Second, on the other end of the Young Offenders Act authorities need to have some power to deal with young persons who are 10 or 11 years old who steal cars or start fires. There was a 12 year old in Toronto who was suspected of rape a couple of years ago. All the police could do was catch him and release him, only to have him mock them on the front page of the Toronto Sun because he knew there was nothing the police could do. The authorities need to have power to deal with these people, not so they can go to a federal penitentiary, break rocks into gravel and make license plates, but so they can at least get some counselling.
Finally, why are we protecting the names of young people who are found guilty of serious offences? Why are we doing that? We believe that the criminal justice system is there to serve the public, not to serve the offender. If there is somebody guilty of a serious crime, a dangerous criminal, should we not know their name? I think we should.
That is a common sense proposal.

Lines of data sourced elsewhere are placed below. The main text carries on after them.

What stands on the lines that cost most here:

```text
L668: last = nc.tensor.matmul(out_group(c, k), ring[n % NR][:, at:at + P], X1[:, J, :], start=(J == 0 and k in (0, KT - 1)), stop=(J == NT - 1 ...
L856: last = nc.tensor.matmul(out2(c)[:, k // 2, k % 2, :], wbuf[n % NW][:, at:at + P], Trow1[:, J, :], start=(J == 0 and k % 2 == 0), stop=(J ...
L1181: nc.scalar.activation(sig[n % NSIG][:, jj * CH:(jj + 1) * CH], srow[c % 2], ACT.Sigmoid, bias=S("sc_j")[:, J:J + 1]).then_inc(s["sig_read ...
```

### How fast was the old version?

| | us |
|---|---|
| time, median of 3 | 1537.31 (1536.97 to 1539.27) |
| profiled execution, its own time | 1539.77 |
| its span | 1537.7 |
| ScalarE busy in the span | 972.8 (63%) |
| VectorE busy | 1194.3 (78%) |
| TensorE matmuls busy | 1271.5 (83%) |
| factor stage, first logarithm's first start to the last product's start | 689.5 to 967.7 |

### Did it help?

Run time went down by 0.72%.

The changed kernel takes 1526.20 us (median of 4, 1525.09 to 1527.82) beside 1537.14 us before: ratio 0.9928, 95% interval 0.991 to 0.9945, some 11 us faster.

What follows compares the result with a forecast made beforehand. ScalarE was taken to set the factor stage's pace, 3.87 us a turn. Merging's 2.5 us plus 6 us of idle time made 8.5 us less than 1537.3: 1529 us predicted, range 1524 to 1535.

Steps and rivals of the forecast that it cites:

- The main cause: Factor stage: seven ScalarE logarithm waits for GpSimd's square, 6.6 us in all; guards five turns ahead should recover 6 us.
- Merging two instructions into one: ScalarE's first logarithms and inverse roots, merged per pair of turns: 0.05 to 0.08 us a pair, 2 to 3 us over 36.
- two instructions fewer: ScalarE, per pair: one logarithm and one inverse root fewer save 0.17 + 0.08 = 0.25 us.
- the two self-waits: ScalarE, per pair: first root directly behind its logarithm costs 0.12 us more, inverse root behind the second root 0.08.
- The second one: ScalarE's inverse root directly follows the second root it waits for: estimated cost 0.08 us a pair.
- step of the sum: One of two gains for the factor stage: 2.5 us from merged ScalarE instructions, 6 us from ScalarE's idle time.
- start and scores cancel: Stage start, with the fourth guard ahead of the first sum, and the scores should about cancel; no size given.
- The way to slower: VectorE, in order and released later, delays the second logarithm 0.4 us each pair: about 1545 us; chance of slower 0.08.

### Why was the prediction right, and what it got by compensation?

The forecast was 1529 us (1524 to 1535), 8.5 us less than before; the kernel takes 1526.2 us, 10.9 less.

I know my Liberal colleagues across the way have heard it.
I suggest that this government has its priorities standing on their head. The real issue is that we have a criminal justice system that is there to serve the public and that puts the rights of law-abiding citizens and victims ahead of the rights of criminals. That is completely missing in this legislation.
I encourage members across the way to put some pressure on the Minister of Justice, who is from Edmonton, and tell her that not only Liberals feel strongly about this, but remind her that the people of Edmonton and Alberta feel extraordinarily strongly about it.